Astronomically bad



  • Modern theoretical astrophysics relies heavily on the utilization of simulations to model astrophysical processes which take place on enormous timescales. The people who write the simulations are held in high esteem by the community at large. The code contained in them.... well, see for yourself. (anonymized to protect the criminally stupid)

    file_stuff.c

    #include "globals.h"

    void set_labels(void) {
        enum field_names i;

        for (i = 0; i < NUM_FIELD_NAMES; i++)
            switch (i) {
            case FIELD_1:
                strncpy(labels[FIELD_1], "AAA ", 4);
                break;
            case FIELD_2:
                strncpy(labels[FIELD_2], "BBB ", 4);
                break;
            case FIELD_3:
                strncpy(labels[FIELD_3], "CC  ", 4);
                break;
            case FIELD_4:
                strncpy(labels[FIELD_4], "DDDD", 4);
                break;
            case FIELD_5:
                strncpy(labels[FIELD_5], "E   ", 4);
                break;
            case FIELD_6:
                strncpy(labels[FIELD_6], "FFF ", 4);
                break;
            case FIELD_7:
                strncpy(labels[FIELD_7], "GGGG", 4);
                break;
            case FIELD_8:
                strncpy(labels[FIELD_8], "HHH ", 4);
                break;
            case FIELD_9:
                strncpy(labels[FIELD_9], "III", 4);
                break;
            case FIELD_10:
                strncpy(labels[FIELD_10], "JJJJ", 4);
                break;
            case FIELD_11:
                strncpy(labels[FIELD_11], "KKKK", 4);
                break;
            }
        }
    }

    globals.h

    typedef enum {FIELD_1, /*snip*/, FIELD11} field_names;

    #define NUM_FIELD_NAMES 11

    extern char labels[NUM_FIELD_NAMES][4];

    globals.c

    #include "globals.h"

    char labels[NUM_FIELD_NAMES][4]; /* <! This table holds four-byte character tags used for file output */

     

    Given this setup, you might assume that labels is used throughout the program. It is used exactly once -- where set_labels() is called.

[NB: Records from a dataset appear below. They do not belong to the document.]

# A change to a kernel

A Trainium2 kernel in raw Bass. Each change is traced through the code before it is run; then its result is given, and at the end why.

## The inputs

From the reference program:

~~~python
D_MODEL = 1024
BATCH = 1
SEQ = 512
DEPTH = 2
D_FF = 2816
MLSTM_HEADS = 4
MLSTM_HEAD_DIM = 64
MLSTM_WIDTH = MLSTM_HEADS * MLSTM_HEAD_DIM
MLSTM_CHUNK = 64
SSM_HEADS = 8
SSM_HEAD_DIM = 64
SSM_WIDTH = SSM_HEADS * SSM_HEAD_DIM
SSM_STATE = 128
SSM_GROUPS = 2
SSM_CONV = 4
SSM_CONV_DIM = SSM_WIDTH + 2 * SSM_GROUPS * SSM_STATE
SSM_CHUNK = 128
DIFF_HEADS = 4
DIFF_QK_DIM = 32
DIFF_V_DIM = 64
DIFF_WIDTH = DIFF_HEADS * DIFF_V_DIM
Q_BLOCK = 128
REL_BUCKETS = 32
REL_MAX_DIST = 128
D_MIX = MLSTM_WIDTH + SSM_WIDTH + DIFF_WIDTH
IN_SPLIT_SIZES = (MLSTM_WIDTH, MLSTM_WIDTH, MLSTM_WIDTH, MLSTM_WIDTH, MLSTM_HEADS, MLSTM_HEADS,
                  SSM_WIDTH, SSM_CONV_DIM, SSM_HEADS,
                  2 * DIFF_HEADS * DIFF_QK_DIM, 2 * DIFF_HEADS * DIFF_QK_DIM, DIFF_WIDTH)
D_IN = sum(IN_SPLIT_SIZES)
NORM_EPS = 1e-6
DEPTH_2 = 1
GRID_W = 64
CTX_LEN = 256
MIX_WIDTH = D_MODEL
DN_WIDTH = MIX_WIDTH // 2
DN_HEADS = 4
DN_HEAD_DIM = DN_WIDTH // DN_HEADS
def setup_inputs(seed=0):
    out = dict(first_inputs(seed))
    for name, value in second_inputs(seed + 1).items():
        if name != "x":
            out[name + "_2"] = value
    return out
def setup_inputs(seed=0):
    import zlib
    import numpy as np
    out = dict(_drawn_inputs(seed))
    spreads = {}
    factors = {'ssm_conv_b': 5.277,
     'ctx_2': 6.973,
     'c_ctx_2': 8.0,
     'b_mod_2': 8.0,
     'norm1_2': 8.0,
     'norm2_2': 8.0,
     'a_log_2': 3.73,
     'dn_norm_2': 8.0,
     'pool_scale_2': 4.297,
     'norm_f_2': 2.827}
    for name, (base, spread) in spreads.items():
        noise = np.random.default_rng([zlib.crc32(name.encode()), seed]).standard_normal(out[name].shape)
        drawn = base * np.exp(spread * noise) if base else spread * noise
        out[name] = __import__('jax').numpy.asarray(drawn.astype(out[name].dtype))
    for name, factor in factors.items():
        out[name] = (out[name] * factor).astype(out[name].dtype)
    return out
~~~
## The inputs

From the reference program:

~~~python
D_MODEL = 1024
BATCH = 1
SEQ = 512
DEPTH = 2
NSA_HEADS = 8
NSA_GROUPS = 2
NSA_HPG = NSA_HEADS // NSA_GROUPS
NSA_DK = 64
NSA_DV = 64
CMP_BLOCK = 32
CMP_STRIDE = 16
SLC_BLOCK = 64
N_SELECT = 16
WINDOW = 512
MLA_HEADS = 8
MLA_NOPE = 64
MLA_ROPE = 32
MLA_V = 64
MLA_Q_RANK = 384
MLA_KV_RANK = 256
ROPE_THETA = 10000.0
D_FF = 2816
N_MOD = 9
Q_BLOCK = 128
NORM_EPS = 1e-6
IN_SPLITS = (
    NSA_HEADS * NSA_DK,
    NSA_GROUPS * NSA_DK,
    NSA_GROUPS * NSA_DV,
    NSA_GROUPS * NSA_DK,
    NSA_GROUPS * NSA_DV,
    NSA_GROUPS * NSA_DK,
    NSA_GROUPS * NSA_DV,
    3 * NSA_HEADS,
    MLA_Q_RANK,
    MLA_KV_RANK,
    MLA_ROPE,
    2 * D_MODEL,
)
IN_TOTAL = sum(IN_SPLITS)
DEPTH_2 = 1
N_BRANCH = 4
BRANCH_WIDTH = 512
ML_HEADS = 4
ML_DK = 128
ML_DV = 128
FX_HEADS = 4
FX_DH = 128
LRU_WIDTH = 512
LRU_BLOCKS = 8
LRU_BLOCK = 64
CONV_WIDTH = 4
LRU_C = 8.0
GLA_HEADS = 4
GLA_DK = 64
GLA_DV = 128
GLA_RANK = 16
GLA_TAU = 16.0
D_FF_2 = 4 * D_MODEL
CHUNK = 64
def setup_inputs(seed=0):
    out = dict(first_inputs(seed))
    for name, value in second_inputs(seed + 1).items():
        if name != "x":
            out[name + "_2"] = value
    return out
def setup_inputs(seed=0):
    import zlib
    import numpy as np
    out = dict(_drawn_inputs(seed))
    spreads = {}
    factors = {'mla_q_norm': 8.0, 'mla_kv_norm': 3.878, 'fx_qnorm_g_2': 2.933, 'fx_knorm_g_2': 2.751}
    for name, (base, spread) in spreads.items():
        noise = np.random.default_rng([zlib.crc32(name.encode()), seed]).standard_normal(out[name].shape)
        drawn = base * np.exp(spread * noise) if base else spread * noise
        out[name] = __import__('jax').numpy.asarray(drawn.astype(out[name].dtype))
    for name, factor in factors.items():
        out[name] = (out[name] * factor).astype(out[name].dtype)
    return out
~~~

     I can't help but think that the person who wrote this (a most esteemed theoretical astrophysicist) had a thought process that went something like: "I need to populate an array of string literals. I know! I'll use an enum to make it easily accessible! But how do I put them together? I know! I'll use my trusty for-loop!"

    And this isn't the worst coding offense I have seen in astronomy software. At least they are using Doxygen comments.



  • They write software like that in C? Dear God.



  • It's our old pal the for-switch loop!



  • @blakeyrat said:

    They write software like that in C? Dear God.

    Most numerical software in astronomy is written in C or FORTRAN 77. I prefer bad C over good FORTRAN 77, personally. There are a few brave souls who have ventured into using C++. Remember how I mentioned this isn't the worst that I have seen? Yeah, C++ is a little too technical for some folks. My favorite WTF was using member templates to pass boolean parameters to a method in lieu of formal parameters. It's C++, we have to use templates!



  • @communist_goatboy said:

    Most numerical software in astronomy is written in C or FORTRAN 77.

    But why? I have to admit I have no knowledge of FORTRAN, but I can't think of a worse language than C for this use.

    Is it just the same as the video games industry where they used C because they had a good reason to 15 years ago, and now that they no longer do they can't switch because they're all dinosaurs?



  • @communist_goatboy said:

    At least they are using Doxygen comments.
     

    This does not earn points in my book.  But then again, that's probably due to the particular way in which our projects (mis|ab)use Doxygen.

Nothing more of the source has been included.